> Exercise aim
Scan the entries below and count the lines holding the string "items". Supply only the number.
===============
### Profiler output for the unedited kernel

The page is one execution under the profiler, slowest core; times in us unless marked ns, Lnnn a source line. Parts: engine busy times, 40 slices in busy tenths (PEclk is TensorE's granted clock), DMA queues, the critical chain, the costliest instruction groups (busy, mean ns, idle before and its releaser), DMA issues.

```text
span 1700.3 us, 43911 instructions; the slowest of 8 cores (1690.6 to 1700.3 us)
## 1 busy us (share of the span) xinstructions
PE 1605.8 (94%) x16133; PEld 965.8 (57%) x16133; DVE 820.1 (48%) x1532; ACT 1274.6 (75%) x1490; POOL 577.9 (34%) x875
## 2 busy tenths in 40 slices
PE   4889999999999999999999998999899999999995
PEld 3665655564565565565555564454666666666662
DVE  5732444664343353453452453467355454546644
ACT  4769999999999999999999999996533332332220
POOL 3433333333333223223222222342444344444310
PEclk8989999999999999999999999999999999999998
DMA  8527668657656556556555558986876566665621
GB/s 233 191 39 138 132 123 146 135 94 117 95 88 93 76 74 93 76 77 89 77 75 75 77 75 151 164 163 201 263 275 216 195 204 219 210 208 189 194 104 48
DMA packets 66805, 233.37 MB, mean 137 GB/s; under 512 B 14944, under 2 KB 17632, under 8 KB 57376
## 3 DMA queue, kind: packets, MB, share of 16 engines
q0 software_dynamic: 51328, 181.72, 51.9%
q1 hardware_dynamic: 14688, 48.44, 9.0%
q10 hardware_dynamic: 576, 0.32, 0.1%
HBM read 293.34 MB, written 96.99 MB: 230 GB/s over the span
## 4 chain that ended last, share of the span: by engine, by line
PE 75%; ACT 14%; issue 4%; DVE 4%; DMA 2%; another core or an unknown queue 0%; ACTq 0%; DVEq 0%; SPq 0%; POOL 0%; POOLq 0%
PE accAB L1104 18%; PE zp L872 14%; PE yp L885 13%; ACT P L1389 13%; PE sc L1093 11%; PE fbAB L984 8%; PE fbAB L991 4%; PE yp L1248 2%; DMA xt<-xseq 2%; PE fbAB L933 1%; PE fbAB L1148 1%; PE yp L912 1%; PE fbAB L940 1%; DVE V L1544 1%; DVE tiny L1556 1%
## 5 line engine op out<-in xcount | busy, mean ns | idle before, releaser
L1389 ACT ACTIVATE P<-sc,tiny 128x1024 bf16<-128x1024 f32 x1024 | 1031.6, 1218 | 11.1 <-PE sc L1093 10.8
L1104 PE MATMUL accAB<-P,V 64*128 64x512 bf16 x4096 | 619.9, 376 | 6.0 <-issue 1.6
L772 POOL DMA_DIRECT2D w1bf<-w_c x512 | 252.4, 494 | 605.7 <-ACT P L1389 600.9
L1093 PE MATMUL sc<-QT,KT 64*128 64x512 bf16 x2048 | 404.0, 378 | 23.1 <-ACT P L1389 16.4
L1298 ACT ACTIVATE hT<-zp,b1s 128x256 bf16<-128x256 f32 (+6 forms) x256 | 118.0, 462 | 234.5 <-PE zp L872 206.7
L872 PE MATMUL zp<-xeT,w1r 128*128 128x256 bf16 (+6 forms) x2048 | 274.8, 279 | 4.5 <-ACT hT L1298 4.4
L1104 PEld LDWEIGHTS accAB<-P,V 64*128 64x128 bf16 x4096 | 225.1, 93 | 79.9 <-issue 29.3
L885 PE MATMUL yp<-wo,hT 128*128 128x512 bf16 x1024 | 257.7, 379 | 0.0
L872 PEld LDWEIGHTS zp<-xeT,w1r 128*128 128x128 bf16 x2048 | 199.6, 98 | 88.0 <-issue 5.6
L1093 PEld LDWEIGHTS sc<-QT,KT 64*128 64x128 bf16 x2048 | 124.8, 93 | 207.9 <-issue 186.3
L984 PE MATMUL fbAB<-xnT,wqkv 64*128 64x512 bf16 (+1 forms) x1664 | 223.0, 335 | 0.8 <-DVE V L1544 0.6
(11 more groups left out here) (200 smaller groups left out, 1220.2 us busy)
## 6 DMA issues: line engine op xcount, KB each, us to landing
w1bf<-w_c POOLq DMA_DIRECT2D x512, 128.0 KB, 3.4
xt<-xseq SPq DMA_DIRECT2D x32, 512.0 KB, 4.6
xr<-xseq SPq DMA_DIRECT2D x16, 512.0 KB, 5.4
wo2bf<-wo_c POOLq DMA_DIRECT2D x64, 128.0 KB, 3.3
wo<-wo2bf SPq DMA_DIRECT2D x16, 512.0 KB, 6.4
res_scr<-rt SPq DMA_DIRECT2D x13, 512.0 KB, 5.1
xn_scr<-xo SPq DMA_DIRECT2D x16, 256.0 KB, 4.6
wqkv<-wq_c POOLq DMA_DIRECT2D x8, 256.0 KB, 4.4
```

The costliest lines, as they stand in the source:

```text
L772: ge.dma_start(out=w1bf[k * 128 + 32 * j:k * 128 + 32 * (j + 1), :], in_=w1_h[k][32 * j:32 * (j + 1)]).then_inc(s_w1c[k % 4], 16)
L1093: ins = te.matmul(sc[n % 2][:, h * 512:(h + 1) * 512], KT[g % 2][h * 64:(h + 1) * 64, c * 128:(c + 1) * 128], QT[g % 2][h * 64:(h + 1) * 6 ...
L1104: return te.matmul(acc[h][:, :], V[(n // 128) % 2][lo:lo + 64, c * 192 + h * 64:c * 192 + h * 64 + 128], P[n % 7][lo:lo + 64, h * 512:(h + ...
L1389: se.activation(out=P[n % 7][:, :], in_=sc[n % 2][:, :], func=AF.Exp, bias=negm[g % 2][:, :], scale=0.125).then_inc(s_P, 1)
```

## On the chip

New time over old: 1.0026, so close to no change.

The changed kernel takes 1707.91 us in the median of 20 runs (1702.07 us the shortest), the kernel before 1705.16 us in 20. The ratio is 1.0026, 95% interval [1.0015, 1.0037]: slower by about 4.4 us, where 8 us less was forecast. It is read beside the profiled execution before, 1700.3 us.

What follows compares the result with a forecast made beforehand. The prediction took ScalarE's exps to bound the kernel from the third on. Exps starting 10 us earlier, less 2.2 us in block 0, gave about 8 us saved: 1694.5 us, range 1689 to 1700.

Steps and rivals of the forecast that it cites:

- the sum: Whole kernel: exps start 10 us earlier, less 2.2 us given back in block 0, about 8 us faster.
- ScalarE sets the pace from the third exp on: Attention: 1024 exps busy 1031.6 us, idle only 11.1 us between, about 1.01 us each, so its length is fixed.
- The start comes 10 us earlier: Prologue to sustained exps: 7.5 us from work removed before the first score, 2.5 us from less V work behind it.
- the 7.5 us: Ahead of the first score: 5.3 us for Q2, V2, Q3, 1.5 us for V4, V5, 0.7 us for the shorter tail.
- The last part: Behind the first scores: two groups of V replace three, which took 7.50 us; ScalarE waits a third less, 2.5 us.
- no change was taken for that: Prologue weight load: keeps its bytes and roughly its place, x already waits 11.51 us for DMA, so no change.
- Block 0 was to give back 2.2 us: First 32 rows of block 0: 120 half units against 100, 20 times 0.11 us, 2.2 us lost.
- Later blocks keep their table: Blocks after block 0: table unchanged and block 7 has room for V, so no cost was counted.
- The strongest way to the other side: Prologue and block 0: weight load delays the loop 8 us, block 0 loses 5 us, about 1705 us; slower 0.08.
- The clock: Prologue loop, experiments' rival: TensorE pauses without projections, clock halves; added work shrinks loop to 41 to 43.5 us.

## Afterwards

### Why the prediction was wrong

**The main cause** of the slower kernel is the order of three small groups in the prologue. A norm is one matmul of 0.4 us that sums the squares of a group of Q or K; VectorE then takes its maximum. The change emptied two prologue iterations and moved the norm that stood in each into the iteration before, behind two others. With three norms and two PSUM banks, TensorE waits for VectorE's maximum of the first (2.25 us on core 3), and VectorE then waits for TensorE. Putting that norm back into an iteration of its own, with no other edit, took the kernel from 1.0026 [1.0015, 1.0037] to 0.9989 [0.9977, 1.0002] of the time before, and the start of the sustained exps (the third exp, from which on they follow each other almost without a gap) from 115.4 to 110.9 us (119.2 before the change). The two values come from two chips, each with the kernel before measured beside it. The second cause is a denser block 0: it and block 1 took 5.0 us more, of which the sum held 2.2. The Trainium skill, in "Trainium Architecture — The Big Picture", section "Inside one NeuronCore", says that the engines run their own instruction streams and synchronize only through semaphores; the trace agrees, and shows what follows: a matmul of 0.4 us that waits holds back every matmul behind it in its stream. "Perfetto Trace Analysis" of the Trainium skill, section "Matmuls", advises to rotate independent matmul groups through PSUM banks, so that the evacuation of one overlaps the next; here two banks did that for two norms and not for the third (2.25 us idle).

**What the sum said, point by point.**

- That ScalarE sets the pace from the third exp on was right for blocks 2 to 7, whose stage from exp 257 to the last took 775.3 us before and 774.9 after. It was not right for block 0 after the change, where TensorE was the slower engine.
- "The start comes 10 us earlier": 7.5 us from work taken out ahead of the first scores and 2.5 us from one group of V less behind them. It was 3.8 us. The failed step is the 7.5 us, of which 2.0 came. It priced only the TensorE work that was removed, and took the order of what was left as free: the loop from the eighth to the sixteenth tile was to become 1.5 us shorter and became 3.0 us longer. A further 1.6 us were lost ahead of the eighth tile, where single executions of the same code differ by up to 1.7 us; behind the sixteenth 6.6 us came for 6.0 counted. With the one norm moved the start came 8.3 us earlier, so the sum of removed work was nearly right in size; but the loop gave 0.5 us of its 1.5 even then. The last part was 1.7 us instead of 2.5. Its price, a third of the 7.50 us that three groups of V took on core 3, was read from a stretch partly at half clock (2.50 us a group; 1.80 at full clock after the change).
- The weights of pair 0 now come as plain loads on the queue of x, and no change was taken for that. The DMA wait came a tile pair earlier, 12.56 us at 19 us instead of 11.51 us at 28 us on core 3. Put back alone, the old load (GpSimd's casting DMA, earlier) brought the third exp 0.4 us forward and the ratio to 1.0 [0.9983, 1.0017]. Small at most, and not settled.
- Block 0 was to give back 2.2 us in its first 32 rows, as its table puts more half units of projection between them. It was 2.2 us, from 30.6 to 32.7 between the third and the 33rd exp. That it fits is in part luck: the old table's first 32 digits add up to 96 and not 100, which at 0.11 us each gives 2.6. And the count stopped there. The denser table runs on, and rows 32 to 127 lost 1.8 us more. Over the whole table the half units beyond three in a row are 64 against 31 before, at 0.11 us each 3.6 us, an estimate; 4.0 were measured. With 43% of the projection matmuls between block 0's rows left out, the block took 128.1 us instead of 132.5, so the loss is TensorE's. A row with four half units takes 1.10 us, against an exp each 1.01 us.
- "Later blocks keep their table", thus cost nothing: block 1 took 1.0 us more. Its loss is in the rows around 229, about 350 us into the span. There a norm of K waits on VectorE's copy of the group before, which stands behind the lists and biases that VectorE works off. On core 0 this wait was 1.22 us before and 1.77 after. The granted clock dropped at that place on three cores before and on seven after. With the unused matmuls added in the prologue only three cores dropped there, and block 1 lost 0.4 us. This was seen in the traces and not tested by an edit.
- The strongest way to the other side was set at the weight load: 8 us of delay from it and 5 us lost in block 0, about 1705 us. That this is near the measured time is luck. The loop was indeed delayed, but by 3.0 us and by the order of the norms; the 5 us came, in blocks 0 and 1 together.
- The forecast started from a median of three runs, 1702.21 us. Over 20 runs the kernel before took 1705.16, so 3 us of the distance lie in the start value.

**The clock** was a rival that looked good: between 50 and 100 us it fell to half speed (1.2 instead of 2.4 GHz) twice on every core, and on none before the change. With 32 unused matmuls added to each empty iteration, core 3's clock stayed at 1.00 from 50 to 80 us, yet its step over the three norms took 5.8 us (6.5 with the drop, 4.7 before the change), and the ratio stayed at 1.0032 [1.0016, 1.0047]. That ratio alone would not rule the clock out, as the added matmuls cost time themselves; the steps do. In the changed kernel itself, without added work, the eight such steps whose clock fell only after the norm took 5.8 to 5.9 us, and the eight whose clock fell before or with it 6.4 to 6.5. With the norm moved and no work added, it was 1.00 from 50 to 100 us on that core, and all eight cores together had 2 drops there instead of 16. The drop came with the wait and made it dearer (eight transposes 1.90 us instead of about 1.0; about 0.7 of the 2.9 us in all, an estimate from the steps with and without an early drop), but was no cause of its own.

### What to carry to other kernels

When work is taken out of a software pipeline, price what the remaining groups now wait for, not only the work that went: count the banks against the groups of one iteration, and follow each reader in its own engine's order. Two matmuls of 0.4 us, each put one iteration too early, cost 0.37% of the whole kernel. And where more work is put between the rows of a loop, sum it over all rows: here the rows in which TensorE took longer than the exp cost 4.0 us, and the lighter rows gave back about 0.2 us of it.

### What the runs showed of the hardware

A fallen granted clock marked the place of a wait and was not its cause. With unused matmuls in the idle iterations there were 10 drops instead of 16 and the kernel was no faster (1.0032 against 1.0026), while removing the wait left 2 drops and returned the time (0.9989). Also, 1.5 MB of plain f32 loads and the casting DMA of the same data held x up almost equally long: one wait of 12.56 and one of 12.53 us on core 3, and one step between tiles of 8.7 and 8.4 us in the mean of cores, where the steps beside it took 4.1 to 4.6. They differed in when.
===============
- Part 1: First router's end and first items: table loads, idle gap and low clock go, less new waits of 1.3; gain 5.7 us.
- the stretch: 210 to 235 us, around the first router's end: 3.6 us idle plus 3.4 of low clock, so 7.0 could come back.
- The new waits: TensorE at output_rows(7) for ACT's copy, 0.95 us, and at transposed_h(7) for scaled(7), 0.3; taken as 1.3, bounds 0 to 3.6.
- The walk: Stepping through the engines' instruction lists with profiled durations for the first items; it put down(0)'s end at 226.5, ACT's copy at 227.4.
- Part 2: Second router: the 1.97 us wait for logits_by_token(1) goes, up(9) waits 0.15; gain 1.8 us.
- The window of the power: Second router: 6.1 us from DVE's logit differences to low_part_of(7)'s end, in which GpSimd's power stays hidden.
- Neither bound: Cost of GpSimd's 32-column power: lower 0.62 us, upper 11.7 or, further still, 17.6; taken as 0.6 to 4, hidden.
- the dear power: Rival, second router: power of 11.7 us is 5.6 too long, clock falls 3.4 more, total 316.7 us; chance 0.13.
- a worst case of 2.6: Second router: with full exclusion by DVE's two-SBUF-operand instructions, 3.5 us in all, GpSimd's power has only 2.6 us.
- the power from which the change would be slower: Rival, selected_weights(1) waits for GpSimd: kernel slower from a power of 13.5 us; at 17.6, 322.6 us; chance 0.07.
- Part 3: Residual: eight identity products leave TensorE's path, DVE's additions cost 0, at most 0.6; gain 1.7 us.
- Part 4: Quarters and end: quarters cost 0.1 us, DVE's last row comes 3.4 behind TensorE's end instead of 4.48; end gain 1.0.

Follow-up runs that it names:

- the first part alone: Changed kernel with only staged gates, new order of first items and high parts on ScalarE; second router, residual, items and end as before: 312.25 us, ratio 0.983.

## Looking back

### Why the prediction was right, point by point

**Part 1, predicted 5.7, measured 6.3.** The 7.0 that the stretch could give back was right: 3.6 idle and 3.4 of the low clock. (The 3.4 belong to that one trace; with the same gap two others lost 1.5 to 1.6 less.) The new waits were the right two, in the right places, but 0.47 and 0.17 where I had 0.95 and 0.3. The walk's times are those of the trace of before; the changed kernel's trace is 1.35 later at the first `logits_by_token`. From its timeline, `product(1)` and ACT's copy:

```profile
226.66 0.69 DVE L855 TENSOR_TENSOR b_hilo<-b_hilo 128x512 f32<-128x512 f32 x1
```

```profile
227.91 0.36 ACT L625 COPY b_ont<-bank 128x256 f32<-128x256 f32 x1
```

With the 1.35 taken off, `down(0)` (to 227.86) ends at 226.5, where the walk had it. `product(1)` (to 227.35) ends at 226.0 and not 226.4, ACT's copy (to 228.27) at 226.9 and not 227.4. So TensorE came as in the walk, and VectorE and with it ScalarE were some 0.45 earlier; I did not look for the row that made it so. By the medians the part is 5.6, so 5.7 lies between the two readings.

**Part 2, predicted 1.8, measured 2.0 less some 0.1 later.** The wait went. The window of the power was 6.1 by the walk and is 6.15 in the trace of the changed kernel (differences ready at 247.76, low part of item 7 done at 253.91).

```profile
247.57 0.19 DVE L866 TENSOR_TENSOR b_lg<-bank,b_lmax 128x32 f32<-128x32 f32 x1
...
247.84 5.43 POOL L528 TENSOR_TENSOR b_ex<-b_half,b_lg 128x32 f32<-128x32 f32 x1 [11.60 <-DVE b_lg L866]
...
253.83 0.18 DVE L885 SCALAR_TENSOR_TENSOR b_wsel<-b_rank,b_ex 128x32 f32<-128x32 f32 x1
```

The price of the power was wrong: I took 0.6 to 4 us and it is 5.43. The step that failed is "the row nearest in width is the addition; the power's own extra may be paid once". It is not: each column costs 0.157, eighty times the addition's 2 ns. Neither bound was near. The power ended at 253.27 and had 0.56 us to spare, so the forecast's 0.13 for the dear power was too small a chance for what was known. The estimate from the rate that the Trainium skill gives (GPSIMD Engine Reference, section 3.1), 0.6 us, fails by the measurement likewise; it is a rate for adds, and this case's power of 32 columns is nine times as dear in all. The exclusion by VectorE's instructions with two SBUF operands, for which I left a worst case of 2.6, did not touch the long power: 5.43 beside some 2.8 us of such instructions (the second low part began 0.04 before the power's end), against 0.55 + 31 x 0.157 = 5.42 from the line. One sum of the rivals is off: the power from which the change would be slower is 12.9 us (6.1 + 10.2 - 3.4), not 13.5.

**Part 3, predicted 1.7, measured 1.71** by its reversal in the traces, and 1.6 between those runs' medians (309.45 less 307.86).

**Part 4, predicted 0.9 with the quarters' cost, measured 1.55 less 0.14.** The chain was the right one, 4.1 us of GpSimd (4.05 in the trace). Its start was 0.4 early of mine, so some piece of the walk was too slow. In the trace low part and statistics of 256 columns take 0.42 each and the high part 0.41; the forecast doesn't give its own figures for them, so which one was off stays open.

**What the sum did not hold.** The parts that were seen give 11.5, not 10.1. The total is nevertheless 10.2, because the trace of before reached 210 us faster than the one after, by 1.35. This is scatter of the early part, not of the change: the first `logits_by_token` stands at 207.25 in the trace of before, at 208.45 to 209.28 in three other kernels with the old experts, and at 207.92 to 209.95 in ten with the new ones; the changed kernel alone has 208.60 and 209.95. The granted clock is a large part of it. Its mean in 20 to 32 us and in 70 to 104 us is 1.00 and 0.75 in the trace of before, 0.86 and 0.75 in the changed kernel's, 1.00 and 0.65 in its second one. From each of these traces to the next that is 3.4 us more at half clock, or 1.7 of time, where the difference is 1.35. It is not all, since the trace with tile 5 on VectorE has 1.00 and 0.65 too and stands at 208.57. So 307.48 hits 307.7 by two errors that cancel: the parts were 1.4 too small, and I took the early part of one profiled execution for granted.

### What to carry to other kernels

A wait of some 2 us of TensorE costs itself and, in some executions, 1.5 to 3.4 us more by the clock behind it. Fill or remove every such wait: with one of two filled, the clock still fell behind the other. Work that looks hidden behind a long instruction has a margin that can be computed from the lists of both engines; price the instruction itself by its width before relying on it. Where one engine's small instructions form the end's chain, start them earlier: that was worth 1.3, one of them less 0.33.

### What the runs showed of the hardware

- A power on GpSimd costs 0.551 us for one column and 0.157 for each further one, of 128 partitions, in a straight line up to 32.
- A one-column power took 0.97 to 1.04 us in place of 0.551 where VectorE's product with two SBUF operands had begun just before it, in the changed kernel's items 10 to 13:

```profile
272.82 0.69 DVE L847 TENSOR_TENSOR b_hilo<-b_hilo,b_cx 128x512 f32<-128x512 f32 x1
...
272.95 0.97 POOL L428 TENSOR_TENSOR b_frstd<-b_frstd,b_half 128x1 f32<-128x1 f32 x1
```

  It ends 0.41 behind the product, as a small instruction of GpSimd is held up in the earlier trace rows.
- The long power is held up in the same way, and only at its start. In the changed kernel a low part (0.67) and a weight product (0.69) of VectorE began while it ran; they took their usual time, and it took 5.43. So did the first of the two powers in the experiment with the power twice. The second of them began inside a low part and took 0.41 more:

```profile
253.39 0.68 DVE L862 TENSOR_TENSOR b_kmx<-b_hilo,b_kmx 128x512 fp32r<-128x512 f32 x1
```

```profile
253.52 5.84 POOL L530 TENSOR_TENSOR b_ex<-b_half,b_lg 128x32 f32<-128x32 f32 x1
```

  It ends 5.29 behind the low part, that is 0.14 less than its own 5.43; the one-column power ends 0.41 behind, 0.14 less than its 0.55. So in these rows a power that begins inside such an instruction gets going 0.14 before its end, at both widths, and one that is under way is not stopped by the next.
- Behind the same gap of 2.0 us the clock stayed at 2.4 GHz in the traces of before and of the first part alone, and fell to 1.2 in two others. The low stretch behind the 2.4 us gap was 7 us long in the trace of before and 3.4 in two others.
===============
> Answer to this problem
4